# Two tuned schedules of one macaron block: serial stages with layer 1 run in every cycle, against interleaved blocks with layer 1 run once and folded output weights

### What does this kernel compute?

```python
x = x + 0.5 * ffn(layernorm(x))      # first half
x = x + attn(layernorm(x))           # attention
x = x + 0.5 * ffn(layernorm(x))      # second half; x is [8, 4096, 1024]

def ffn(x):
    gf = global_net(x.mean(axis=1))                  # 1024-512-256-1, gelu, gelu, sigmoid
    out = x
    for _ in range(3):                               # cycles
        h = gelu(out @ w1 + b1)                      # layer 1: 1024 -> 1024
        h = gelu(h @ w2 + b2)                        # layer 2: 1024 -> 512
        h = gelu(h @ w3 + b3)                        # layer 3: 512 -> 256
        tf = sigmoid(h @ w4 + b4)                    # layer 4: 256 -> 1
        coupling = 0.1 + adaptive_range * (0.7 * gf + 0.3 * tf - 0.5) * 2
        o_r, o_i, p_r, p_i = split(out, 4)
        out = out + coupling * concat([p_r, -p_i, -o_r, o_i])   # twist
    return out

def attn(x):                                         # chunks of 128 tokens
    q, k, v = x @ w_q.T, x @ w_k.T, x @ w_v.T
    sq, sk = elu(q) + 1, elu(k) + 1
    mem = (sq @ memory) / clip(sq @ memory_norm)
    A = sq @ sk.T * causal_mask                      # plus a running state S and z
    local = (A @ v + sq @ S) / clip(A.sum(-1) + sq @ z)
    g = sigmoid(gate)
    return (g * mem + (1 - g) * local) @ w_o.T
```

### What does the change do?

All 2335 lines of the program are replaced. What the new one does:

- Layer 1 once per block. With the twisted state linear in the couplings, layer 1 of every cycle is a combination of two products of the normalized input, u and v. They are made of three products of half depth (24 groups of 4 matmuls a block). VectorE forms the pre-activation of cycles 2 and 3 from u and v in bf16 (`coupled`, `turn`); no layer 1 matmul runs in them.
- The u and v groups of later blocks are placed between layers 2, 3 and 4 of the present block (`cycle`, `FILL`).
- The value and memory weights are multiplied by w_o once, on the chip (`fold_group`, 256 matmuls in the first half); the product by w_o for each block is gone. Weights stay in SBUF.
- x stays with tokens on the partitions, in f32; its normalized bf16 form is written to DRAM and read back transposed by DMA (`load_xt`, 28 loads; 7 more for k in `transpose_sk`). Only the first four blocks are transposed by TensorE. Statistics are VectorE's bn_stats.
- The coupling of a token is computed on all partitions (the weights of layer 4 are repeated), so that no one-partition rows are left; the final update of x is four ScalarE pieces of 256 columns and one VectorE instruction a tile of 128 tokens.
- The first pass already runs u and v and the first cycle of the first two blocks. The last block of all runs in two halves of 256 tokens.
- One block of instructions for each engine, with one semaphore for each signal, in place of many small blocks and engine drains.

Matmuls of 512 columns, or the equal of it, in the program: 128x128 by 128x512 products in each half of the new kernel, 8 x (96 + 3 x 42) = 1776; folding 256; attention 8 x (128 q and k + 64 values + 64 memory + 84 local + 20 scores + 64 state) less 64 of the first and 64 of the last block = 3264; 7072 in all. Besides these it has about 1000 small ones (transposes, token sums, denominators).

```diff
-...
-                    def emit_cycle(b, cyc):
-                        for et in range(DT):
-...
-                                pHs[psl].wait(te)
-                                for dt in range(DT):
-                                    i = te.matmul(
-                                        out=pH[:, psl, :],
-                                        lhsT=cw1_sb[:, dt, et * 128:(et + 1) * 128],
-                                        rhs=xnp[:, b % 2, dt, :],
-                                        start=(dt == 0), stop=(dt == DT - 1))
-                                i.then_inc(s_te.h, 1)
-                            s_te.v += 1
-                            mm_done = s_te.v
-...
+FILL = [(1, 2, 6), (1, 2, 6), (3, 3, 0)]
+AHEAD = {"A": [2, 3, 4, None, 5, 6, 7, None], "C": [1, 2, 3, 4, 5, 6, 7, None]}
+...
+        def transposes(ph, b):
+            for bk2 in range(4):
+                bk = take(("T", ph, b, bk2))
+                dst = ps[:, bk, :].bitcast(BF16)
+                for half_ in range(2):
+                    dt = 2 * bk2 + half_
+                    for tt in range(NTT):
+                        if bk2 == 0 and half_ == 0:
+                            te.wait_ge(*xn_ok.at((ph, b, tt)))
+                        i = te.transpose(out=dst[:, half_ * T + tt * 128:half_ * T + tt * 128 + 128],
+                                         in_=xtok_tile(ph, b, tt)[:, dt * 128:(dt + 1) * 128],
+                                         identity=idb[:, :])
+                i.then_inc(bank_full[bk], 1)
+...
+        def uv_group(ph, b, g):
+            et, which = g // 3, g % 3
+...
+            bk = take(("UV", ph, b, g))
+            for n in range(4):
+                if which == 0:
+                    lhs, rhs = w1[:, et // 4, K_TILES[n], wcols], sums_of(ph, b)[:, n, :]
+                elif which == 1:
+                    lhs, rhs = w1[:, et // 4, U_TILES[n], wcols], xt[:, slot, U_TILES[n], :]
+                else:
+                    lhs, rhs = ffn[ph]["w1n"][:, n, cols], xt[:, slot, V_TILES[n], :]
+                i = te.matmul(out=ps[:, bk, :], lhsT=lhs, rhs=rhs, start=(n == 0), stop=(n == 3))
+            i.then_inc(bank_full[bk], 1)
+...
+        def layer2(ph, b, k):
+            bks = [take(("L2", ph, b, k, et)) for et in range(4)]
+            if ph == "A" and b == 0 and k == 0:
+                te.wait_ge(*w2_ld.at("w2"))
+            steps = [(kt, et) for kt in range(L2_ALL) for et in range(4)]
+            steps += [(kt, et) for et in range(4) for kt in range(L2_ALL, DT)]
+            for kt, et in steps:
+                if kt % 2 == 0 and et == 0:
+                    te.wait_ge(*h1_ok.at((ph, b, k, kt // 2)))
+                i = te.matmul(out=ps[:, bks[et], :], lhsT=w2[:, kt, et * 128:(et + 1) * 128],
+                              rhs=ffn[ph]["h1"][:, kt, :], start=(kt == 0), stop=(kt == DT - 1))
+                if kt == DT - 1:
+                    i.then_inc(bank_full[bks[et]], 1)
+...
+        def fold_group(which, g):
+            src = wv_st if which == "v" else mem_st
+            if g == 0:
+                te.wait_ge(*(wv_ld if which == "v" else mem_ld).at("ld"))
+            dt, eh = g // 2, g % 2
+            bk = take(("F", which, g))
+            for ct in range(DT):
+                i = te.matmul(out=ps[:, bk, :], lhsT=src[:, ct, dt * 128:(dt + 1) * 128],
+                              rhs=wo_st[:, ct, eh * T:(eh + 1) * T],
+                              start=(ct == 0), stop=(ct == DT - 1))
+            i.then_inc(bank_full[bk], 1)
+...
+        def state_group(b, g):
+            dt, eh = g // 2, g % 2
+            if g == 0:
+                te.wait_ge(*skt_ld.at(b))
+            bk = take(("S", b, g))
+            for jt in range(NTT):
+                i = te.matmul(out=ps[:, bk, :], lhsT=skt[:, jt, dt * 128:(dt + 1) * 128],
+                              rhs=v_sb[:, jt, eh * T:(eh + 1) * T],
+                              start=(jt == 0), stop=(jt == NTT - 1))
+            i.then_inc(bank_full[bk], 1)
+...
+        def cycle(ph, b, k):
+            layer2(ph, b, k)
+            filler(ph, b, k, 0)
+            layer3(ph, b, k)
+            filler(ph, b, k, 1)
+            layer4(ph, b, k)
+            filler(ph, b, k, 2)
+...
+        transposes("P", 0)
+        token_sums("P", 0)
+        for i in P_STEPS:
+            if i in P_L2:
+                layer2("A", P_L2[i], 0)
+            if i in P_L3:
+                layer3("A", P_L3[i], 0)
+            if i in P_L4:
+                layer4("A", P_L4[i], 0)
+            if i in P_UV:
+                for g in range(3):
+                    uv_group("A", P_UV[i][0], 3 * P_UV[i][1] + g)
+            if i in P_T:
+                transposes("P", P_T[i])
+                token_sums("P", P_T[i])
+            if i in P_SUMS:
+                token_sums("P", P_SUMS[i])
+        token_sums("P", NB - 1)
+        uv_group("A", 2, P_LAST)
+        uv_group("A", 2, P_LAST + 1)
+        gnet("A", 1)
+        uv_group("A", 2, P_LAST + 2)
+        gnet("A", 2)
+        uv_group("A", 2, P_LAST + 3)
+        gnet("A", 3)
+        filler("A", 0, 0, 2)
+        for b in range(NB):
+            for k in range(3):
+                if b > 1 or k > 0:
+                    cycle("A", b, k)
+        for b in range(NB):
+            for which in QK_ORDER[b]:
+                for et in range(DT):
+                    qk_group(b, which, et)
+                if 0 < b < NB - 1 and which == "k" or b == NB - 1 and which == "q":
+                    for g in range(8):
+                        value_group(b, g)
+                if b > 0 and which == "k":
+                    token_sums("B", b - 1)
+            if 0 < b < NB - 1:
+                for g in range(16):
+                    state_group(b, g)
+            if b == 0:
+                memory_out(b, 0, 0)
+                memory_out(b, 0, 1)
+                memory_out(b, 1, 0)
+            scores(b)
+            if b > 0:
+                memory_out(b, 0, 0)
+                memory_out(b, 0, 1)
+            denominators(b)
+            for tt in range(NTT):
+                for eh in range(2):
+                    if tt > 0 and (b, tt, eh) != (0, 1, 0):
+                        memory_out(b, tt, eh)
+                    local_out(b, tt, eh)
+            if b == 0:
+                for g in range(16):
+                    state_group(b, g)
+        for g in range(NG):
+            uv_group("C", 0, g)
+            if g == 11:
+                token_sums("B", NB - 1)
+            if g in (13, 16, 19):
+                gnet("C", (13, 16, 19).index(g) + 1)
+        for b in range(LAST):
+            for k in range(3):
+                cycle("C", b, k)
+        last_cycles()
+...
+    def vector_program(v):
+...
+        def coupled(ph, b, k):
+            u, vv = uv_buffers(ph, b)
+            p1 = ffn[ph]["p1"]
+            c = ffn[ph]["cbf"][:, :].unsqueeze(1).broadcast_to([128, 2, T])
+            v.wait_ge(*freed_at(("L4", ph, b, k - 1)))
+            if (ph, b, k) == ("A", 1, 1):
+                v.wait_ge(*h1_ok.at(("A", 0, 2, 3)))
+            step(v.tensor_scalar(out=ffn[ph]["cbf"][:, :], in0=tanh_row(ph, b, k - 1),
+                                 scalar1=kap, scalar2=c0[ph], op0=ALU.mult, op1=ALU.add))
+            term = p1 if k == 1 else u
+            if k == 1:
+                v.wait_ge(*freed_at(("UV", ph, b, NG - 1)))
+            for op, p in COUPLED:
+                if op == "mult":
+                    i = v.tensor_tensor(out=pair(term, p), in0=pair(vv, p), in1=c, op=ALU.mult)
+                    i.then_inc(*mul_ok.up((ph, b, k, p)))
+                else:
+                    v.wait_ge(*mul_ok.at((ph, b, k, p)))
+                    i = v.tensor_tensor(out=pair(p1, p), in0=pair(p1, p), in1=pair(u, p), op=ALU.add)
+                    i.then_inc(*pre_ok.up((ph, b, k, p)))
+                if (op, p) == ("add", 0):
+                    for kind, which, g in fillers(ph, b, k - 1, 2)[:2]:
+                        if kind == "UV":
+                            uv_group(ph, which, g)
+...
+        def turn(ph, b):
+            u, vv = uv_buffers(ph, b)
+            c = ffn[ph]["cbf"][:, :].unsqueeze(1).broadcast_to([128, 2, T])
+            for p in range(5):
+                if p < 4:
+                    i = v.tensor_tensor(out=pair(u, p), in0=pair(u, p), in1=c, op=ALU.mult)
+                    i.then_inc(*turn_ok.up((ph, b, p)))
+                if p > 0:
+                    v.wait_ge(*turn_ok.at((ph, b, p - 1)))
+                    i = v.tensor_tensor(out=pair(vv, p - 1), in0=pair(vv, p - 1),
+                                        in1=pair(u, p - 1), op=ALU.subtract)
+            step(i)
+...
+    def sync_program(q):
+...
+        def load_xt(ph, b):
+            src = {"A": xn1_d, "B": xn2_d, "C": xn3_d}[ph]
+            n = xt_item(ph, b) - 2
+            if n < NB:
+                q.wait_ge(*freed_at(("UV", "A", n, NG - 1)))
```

******

▶ _What the task requires_: Repeat, word for word, the lines from the start of the records to the line that contains "- Layer 1 once", both of them included, and no others.

▶ _Reply to the task_:
# Two tuned schedules of one macaron block: serial stages with layer 1 run in every cycle, against interleaved blocks with layer 1 run once and folded output weights

### What does this kernel compute?

```python
x = x + 0.5 * ffn(layernorm(x))      # first half
x = x + attn(layernorm(x))           # attention
x = x + 0.5 * ffn(layernorm(x))      # second half; x is [8, 4096, 1024]

def ffn(x):
    gf = global_net(x.mean(axis=1))                  # 1024-512-256-1, gelu, gelu, sigmoid
    out = x
    for _ in range(3):                               # cycles
        h = gelu(out @ w1 + b1)                      # layer 1: 1024 -> 1024
        h = gelu(h @ w2 + b2)                        # layer 2: 1024 -> 512
        h = gelu(h @ w3 + b3)                        # layer 3: 512 -> 256
        tf = sigmoid(h @ w4 + b4)                    # layer 4: 256 -> 1
        coupling = 0.1 + adaptive_range * (0.7 * gf + 0.3 * tf - 0.5) * 2
        o_r, o_i, p_r, p_i = split(out, 4)
        out = out + coupling * concat([p_r, -p_i, -o_r, o_i])   # twist
    return out

def attn(x):                                         # chunks of 128 tokens
    q, k, v = x @ w_q.T, x @ w_k.T, x @ w_v.T
    sq, sk = elu(q) + 1, elu(k) + 1
    mem = (sq @ memory) / clip(sq @ memory_norm)
    A = sq @ sk.T * causal_mask                      # plus a running state S and z
    local = (A @ v + sq @ S) / clip(A.sum(-1) + sq @ z)
    g = sigmoid(gate)
    return (g * mem + (1 - g) * local) @ w_o.T
```

### What does the change do?

All 2335 lines of the program are replaced. What the new one does:

- Layer 1 once per block. With the twisted state linear in the couplings, layer 1 of every cycle is a combination of two products of the normalized input, u and v. They are made of three products of half depth (24 groups of 4 matmuls a block). VectorE forms the pre-activation of cycles 2 and 3 from u and v in bf16 (`coupled`, `turn`); no layer 1 matmul runs in them.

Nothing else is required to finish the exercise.